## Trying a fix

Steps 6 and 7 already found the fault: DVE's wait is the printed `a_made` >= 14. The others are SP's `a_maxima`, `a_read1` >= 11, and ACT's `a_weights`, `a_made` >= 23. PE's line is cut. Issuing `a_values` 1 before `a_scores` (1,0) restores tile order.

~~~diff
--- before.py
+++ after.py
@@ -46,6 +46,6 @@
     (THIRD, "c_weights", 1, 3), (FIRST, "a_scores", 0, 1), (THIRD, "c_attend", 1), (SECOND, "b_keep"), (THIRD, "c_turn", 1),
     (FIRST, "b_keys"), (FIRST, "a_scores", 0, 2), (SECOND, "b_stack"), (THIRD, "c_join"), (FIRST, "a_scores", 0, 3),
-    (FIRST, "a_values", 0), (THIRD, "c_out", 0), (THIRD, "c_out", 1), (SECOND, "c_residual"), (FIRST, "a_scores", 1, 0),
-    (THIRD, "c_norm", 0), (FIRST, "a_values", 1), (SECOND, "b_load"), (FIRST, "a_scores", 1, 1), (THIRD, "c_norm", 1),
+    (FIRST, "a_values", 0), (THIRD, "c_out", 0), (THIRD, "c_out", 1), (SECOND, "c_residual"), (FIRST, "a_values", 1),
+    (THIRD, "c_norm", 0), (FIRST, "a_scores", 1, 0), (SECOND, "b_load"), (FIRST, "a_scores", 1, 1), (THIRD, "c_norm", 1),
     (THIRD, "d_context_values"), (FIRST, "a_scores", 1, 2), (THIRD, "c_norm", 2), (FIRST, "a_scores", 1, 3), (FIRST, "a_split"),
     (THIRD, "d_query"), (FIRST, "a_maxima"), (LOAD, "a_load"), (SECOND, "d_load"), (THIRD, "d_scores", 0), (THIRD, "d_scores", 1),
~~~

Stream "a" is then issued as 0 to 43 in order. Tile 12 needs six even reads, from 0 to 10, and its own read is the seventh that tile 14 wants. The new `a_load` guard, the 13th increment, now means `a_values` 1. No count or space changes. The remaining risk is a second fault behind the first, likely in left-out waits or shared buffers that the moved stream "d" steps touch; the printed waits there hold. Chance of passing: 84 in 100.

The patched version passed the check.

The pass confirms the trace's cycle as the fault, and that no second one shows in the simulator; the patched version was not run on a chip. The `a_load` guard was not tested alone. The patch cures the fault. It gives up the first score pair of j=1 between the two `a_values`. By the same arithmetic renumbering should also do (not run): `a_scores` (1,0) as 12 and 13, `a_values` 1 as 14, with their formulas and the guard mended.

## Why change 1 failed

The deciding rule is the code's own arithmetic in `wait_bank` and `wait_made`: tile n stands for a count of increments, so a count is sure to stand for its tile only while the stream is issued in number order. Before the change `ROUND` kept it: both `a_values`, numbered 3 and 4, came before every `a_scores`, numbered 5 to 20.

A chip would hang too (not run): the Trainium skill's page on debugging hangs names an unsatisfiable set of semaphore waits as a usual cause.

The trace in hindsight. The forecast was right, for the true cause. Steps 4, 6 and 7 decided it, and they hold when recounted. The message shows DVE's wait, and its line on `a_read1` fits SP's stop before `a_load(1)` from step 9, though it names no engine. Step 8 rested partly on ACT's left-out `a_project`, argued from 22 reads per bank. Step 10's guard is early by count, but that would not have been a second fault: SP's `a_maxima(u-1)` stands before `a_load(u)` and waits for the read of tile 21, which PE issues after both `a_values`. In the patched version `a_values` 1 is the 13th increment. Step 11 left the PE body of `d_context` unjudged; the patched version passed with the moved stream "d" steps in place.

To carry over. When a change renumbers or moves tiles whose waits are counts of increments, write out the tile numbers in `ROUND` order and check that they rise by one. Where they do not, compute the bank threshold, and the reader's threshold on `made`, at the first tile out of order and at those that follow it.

▶ **Exercise**: Among the lines above, find the ones containing "check" and copy them.

▶ **Task output**:
The patched version passed the check.
To carry over. When a change renumbers or moves tiles whose waits are counts of increments, write out the tile numbers in `ROUND` order and check that they rise by one. Where they do not, compute the bank threshold, and the reader's threshold on `made`, at the first tile out of order and at those that follow it.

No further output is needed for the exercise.